と言うのも、最近街中でよく見かける「ベビーカー」の大型化という点だ。
ここ2、3年人気だという「ベビーカー」は、外国製のモノが主流で、車輪(と言うよりも「タイヤ」と言ったほうが良いと思う)も、太く大きい。
当然、それだけの車輪を必要とするデザインで、歩道を歩いていても、こちらが道を空ける必要があるほど、大型化している。
その様な『ベビーカー」を選ぶ理由の一つに「乗り心地」ということや「お父さんが使っても、違和感が無いデザイン」ということのようだ。

そう考えると、何故国内のメーカーはその様なニーズにあった「ベビーカー」を作らないのか?と言う点が不思議でならない。
実際「外国製の大型ベビーカー」は、国内メーカーのモノよりも高額だ。
と言うことは、生活者は「価格」で購入を決めている訳ではない、と言うコトだ。
日本の「モノづくり」という点で考えれば、「乗り心地がよく、軽量でお父さんが使っても違和感の無い優れたデザイン性のあるベビーカー」を作ることは、さほど難しいことだとは思えない。
むしろ、この様な分野は得意だと思う。
にも関わらず、その様な商品が市場に出てこない(出てきにくい)というのは、不思議な気がする。

他にも、ベビー用品全体を見てみると、実は海外のモノの人気が高い傾向がある。
食器や、乳幼児期向けの遊び道具などだ。
「遊び道具」と言っても「知恵玩具」と呼ばれる分野ではなく、ボール遊び用のボールなどだ。

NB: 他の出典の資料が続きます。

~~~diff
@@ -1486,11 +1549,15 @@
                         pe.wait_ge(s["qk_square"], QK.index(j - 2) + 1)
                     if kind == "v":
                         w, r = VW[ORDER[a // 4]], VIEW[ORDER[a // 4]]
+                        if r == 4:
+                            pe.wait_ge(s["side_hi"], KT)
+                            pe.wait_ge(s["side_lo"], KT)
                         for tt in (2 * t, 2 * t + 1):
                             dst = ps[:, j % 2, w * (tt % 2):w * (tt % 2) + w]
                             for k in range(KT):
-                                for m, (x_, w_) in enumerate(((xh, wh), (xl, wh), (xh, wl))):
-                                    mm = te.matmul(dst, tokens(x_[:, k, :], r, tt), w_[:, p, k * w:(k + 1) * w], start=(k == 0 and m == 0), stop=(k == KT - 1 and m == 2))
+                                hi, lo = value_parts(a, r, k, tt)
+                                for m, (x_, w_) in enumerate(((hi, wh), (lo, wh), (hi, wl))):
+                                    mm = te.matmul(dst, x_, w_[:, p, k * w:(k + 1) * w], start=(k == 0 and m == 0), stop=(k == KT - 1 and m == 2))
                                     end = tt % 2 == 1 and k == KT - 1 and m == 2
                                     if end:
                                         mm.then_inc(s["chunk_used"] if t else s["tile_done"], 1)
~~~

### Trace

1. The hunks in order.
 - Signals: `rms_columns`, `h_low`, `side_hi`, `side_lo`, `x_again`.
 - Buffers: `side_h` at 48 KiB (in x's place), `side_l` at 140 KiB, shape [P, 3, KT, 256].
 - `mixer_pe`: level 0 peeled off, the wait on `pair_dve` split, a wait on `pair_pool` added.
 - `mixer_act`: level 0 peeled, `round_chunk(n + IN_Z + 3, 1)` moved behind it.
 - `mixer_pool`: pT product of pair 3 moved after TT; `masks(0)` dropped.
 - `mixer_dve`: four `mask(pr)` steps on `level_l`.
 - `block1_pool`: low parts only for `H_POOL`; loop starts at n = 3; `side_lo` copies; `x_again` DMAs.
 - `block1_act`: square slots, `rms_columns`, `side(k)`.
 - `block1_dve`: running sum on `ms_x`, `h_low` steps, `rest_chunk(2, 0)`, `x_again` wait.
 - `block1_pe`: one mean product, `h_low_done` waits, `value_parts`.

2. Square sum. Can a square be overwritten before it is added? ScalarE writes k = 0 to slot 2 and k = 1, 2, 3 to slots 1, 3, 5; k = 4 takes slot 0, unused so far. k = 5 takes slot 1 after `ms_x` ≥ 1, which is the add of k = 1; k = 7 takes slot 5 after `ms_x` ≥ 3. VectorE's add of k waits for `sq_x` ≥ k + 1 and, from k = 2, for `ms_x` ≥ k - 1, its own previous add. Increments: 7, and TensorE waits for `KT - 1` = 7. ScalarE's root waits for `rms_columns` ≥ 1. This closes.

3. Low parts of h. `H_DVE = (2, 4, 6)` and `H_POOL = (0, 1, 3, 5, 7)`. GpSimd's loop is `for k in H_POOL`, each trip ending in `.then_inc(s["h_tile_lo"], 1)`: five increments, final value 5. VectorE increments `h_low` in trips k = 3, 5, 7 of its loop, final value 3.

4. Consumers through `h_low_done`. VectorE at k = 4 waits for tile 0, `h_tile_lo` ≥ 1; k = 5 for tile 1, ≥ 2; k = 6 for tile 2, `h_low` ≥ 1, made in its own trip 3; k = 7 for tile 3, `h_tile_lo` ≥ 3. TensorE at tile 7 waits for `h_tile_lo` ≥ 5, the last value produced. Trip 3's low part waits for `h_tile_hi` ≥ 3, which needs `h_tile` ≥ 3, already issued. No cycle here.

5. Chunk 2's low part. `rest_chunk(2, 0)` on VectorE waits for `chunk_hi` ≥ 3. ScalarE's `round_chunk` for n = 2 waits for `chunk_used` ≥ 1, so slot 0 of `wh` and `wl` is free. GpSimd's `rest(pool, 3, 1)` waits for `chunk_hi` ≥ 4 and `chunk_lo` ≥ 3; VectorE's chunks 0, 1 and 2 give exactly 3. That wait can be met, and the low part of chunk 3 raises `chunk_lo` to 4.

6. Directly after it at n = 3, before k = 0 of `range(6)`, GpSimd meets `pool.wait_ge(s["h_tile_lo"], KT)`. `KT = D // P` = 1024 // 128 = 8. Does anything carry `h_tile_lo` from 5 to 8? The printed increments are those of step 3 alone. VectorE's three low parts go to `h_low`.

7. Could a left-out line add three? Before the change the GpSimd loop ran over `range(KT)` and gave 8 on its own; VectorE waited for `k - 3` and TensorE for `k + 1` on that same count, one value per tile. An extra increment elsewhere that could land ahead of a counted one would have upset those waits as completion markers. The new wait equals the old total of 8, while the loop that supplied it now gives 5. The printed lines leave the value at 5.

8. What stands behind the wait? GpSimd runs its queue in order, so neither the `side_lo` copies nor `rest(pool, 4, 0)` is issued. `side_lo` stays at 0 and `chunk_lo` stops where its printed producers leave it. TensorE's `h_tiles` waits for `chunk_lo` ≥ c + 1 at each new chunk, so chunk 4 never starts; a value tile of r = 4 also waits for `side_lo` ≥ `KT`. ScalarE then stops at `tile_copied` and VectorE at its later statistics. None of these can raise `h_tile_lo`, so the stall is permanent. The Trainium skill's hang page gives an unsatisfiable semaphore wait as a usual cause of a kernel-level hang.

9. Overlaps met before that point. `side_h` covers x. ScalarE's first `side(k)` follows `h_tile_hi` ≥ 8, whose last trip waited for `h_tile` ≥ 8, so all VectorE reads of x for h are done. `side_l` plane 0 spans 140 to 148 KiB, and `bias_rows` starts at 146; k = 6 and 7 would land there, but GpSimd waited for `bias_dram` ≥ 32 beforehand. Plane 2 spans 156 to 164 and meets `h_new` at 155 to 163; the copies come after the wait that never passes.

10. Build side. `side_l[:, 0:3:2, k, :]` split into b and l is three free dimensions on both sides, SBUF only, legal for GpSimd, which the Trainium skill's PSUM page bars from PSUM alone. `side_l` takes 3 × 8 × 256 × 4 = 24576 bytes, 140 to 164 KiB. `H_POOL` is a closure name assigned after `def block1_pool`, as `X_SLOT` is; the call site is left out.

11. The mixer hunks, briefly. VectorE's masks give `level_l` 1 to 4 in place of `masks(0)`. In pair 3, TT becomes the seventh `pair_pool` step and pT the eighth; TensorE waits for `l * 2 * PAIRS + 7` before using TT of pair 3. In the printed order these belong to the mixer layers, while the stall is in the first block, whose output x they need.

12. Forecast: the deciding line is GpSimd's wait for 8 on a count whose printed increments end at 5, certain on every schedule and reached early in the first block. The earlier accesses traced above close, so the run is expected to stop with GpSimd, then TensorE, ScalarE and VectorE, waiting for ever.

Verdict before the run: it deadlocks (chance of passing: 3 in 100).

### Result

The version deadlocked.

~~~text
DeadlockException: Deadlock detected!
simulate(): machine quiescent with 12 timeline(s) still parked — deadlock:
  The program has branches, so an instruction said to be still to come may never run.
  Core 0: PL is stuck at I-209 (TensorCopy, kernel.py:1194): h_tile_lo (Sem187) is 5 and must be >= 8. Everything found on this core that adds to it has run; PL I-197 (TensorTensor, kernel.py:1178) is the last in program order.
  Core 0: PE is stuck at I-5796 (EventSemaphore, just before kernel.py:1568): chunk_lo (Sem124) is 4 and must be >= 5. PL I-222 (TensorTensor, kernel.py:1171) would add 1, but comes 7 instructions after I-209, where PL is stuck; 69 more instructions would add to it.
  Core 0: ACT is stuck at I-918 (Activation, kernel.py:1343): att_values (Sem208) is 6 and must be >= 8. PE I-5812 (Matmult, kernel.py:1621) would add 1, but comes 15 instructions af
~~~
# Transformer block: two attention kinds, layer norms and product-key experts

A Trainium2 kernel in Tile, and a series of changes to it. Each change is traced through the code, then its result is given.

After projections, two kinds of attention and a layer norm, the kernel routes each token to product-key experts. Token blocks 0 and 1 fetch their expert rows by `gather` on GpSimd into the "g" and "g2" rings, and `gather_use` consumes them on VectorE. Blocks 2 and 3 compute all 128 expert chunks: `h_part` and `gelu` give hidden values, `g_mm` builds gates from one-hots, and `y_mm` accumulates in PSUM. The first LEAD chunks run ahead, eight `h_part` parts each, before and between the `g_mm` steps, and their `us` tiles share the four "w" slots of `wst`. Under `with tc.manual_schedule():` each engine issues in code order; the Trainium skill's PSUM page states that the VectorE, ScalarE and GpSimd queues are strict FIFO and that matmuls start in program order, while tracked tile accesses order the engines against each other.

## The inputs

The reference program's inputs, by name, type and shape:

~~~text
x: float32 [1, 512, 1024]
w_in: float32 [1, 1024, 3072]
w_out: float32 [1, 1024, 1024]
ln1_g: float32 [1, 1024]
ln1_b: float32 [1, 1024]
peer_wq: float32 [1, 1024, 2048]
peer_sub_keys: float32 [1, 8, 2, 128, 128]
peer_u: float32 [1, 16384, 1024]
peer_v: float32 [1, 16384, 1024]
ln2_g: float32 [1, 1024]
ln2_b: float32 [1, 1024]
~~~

「少子化」と言うことが言われて久しいが、「子育てが楽しくなる様なベビー用品」という視点でのモノづくりというのはされてきたのだろうか?
「子育ての財布は、3つ以上(父親・両祖父・母)」と言われたのは、20年以上も前の話。
「孫への学資」ということも、昨年あたりから節税対策を兼ね、言われ始めている。
でもその前の「乳幼児期」と言う視点も必要なのでは?
そして乳幼児期から優れたデザイン性のモノに触れることで、次世代の「モノ・コトづくり」の素地ができるのでは?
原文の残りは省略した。